Case Name: Rohan Vijay Nahar & Ors. v. State of Maharashtra & Ors. (96 connected civil appeals)
Citation: 2025 INSC 1296
Date of Judgment/Order: 07 November 2025
Bench: Vikram Nath, J.; Prasanna B. Varale, J.
Held: The Supreme Court held that land cannot vest in the State under Section 3(1) of the Maharashtra Private Forests Acquisition Act (MPFA) unless a valid notice under Section 35(3) of the Indian Forest Act (IFA) has not only been issued but duly served on the landowner, triggering the statutory opportunity to object. The Court ruled that the Bombay High Court erred in treating decades-old Gazette reproductions and ministerial mutations as proof of compliance with mandatory statutory requirements. The Court reaffirmed the binding ratio of Godrej & Boyce, rejected the High Court’s attempt to distinguish it on irrelevant grounds, and declared that stale, unserved, or incomplete notices from the 1950s–60s could not support vesting after 30 August 1975. The absence of service, absence of a final Section 35(1) notification, and absence of contemporaneous action under Sections 4–7 of the MPFA made the State’s vesting claim legally untenable.

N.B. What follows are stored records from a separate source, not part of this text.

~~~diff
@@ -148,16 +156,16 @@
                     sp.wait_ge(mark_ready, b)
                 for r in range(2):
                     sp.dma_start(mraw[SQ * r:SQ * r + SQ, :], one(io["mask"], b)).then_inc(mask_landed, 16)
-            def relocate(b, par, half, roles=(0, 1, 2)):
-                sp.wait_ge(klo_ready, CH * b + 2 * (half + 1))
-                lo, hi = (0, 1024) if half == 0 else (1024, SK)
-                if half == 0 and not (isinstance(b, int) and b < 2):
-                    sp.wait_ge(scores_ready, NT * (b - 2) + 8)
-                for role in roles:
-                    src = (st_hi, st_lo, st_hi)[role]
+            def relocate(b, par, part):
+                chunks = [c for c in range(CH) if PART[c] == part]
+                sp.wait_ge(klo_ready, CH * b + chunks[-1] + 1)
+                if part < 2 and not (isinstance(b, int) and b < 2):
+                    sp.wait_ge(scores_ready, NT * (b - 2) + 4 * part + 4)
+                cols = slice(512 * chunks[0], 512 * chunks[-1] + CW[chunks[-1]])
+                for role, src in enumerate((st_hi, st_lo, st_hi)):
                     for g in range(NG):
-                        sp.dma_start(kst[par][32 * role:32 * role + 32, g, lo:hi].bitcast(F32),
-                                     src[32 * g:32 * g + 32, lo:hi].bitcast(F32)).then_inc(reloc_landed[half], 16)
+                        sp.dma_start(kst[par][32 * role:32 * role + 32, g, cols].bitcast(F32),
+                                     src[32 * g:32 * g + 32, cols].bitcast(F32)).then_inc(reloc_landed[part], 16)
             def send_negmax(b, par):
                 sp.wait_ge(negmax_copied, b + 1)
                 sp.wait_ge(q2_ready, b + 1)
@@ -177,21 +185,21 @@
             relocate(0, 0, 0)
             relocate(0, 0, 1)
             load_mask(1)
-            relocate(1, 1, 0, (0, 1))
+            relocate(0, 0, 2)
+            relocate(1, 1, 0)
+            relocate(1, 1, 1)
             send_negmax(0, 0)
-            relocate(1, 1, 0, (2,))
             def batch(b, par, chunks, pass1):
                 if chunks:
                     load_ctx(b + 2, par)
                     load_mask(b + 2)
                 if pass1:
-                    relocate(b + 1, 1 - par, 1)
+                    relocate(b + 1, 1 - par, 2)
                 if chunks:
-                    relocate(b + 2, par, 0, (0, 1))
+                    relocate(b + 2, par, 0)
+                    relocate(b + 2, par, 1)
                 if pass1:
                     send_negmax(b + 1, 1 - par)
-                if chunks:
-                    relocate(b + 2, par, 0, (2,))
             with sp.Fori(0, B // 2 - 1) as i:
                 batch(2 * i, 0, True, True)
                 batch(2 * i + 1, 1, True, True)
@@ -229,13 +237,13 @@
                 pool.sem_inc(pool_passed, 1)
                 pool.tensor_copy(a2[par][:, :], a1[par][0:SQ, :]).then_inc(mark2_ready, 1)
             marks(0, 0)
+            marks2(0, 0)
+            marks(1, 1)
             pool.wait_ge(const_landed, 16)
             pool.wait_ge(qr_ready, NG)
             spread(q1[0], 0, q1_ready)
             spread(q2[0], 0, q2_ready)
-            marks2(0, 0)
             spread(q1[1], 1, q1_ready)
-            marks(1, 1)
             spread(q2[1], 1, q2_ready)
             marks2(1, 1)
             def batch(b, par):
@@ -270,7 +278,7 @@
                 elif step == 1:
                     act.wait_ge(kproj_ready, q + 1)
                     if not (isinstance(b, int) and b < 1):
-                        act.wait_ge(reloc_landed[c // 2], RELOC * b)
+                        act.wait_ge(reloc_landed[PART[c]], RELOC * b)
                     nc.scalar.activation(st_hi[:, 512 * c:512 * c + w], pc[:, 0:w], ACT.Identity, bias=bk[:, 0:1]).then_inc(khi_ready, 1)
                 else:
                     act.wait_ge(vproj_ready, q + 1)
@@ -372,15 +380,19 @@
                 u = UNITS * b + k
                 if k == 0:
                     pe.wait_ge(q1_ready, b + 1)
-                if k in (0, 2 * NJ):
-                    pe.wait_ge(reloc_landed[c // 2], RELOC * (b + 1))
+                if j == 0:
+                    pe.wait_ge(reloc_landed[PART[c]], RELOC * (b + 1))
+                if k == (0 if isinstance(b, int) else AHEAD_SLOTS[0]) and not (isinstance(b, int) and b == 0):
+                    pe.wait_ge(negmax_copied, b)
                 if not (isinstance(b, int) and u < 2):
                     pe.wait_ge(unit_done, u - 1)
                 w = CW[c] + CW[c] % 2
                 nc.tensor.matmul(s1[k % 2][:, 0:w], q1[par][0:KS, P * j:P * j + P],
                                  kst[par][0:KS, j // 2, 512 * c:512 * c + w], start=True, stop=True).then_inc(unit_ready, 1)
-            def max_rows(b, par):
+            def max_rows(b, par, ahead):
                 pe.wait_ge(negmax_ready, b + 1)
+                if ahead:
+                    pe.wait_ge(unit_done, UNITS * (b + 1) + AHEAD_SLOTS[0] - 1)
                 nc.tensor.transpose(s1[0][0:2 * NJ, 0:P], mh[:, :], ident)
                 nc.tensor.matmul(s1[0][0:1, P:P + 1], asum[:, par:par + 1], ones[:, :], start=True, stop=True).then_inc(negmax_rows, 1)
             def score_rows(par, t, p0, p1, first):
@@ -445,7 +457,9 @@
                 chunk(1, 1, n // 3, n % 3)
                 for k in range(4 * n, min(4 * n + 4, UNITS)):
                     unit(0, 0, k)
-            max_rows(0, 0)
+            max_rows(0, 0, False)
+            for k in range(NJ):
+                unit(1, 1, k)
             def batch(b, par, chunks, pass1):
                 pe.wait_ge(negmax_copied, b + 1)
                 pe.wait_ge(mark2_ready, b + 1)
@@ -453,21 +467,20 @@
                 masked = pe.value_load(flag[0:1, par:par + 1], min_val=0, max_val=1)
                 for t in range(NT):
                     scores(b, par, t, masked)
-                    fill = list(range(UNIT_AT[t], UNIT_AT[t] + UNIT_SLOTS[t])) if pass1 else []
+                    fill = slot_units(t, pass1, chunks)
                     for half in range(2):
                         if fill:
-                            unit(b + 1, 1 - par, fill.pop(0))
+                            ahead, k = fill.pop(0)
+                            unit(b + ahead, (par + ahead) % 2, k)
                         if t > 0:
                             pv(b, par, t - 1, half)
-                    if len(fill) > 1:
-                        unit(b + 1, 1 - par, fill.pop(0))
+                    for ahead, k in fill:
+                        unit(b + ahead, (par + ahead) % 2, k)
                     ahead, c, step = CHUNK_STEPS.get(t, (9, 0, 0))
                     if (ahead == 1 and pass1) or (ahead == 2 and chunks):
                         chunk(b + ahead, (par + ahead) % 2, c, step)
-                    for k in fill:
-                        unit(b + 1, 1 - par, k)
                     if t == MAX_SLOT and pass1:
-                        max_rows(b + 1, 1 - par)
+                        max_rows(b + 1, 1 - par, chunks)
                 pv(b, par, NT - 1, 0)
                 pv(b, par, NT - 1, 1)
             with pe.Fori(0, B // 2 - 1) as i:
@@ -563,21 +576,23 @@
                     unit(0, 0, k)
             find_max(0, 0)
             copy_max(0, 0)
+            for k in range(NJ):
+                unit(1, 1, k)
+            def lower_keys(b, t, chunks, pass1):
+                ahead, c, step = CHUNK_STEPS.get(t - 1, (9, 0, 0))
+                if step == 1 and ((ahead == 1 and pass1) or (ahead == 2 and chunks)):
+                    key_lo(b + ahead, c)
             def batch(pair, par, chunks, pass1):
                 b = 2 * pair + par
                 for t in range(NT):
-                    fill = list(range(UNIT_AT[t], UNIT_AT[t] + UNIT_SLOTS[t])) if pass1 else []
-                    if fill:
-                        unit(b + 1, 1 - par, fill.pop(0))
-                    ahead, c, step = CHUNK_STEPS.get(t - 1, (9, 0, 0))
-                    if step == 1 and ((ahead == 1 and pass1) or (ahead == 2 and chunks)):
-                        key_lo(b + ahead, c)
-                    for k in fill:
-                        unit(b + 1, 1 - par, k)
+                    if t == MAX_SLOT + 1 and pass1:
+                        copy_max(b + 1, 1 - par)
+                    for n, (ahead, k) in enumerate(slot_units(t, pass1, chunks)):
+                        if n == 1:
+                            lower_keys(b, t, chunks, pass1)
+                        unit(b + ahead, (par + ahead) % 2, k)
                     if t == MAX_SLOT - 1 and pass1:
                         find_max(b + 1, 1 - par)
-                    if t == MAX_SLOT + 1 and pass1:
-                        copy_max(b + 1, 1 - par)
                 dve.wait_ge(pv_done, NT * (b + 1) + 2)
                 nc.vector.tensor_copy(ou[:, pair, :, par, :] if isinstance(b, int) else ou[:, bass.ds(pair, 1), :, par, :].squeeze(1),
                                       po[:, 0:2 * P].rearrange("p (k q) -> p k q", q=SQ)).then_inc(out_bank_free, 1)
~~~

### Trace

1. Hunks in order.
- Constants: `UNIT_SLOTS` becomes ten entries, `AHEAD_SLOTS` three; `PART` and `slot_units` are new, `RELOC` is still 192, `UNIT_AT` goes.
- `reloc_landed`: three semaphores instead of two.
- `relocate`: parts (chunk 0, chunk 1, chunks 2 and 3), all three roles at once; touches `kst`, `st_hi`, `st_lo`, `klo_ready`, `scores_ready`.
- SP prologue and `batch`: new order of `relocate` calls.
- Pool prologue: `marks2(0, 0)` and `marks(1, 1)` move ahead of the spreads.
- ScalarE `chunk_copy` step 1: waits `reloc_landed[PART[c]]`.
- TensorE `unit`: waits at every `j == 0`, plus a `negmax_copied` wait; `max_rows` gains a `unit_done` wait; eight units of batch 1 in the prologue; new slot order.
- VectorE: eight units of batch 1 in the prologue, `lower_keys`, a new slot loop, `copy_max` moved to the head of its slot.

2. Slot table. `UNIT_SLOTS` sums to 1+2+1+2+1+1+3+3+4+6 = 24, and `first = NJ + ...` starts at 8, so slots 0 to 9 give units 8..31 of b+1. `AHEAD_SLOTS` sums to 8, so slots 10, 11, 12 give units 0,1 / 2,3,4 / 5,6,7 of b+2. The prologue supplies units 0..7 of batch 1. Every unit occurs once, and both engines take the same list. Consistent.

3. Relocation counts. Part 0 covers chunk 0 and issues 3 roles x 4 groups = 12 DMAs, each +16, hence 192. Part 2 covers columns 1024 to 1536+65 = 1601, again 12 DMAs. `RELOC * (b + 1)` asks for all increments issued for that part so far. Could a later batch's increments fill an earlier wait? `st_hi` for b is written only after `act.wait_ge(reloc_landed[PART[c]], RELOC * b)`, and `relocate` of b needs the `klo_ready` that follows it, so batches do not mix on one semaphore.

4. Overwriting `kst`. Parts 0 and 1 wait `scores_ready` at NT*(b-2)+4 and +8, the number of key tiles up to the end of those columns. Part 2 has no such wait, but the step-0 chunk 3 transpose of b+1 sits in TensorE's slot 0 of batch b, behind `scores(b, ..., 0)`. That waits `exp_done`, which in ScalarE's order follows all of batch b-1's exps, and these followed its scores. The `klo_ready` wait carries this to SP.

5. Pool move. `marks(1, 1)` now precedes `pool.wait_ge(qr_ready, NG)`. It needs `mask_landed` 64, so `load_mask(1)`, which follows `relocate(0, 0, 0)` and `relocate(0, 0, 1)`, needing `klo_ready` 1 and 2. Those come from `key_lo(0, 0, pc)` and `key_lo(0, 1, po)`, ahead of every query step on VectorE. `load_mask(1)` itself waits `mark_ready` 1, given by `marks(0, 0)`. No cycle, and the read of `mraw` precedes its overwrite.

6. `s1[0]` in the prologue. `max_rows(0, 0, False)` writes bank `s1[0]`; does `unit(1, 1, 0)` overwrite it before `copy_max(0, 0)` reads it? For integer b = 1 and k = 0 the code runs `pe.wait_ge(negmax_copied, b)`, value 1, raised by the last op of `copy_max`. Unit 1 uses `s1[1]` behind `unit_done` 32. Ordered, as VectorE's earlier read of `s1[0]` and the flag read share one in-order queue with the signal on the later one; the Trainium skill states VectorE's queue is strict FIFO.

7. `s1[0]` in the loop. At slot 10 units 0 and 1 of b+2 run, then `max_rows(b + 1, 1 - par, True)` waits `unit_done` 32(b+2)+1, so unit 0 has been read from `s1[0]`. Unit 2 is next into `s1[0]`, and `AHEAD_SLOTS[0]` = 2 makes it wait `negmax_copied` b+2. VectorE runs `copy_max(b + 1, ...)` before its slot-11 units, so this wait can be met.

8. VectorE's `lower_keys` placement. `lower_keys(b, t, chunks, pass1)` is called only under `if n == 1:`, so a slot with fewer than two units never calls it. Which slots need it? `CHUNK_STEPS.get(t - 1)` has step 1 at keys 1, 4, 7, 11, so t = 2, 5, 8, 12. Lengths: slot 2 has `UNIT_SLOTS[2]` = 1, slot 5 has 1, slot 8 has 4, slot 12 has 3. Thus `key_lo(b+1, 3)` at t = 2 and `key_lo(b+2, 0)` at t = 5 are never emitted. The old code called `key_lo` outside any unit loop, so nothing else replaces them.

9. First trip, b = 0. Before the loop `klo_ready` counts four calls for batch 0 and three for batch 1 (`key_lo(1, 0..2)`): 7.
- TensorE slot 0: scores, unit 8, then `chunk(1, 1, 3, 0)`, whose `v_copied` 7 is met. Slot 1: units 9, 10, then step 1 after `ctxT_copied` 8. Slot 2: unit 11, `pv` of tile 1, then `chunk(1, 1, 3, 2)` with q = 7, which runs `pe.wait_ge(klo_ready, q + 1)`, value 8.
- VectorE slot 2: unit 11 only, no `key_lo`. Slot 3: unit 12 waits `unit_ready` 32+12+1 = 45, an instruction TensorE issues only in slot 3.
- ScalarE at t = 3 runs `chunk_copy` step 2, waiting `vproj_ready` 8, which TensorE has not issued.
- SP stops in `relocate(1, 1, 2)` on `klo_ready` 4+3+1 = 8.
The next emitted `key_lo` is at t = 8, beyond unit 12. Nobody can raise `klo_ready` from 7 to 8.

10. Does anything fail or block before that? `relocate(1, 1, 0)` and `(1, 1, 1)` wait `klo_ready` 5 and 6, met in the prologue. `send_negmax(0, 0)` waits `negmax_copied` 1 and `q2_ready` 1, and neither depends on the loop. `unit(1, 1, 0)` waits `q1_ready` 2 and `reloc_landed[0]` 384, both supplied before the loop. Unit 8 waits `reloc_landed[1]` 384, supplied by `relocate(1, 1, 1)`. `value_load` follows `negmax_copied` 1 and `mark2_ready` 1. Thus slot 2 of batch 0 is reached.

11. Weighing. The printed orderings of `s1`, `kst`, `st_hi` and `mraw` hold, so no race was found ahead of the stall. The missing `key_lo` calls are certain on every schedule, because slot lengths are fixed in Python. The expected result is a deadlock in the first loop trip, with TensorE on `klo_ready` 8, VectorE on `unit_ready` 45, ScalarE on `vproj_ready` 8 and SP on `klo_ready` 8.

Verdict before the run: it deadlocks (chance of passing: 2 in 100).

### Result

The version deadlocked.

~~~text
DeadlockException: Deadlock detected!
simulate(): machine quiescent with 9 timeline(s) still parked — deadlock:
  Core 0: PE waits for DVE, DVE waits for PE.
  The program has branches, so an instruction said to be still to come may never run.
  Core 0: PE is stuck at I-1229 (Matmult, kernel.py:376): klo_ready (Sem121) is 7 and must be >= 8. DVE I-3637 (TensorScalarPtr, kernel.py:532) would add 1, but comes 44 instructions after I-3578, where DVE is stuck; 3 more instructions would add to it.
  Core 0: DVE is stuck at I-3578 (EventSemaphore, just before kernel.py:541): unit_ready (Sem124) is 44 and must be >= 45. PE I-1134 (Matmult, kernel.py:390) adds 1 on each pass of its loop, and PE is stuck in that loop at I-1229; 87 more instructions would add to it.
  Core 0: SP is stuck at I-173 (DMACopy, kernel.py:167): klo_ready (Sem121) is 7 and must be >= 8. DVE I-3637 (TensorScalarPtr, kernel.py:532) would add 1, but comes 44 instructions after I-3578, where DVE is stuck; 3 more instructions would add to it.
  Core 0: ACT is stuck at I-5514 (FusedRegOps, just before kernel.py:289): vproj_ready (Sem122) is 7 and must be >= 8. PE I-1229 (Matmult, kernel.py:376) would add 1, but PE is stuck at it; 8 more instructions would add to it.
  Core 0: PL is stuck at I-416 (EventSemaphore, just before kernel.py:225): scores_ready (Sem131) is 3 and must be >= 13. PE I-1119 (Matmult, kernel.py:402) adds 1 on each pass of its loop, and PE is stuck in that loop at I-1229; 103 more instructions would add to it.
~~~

Summary: The appeals arose from a common 2018 Bombay High Court judgment upholding revenue mutations that branded hundreds of privately owned lands as “private forest” based solely on alleged Section 35(3) IFA notices from the 1960s. The landowners argued that they were never served any notice, that no enquiry or final notification under Section 35(1) ever occurred, and that the State never took possession or paid compensation as required by the MPFA. The High Court dismissed these pleas, relying on Gazette extracts, Golden Register entries, and the petitioners’ status as subsequent purchasers. The Supreme Court examined the statutory framework of the IFA, MPFA, MLRC and the precedents—including Godrej & Boyce, which requires service and a live, proximate process before vesting can occur. After an extensive factual and legal review, the Court found that the State produced no reliable proof of service, no contemporaneous steps under the MPFA, no lawful foundation for vesting, and relied on materials created decades after 1975. The High Court’s distinctions between original owners and subsequent purchasers were rejected as artificial, inconsistent with Article 141, and contrary to the logic of expropriatory statutes which must be strictly construed.
Decision: Allowing all 96 civil appeals, the Supreme Court set aside the Bombay High Court’s judgment dated 27 September 2018 and quashed all mutation entries and declarations branding the subject lands as private forests. The Court directed that revenue records be corrected accordingly and restored in favour of the landowners. While acknowledging the State’s liberty to initiate fresh proceedings, the Court held that any such action must strictly follow statutory procedure from the beginning, with due service and adherence to the requirements of the IFA and MPFA. All pending applications were disposed of.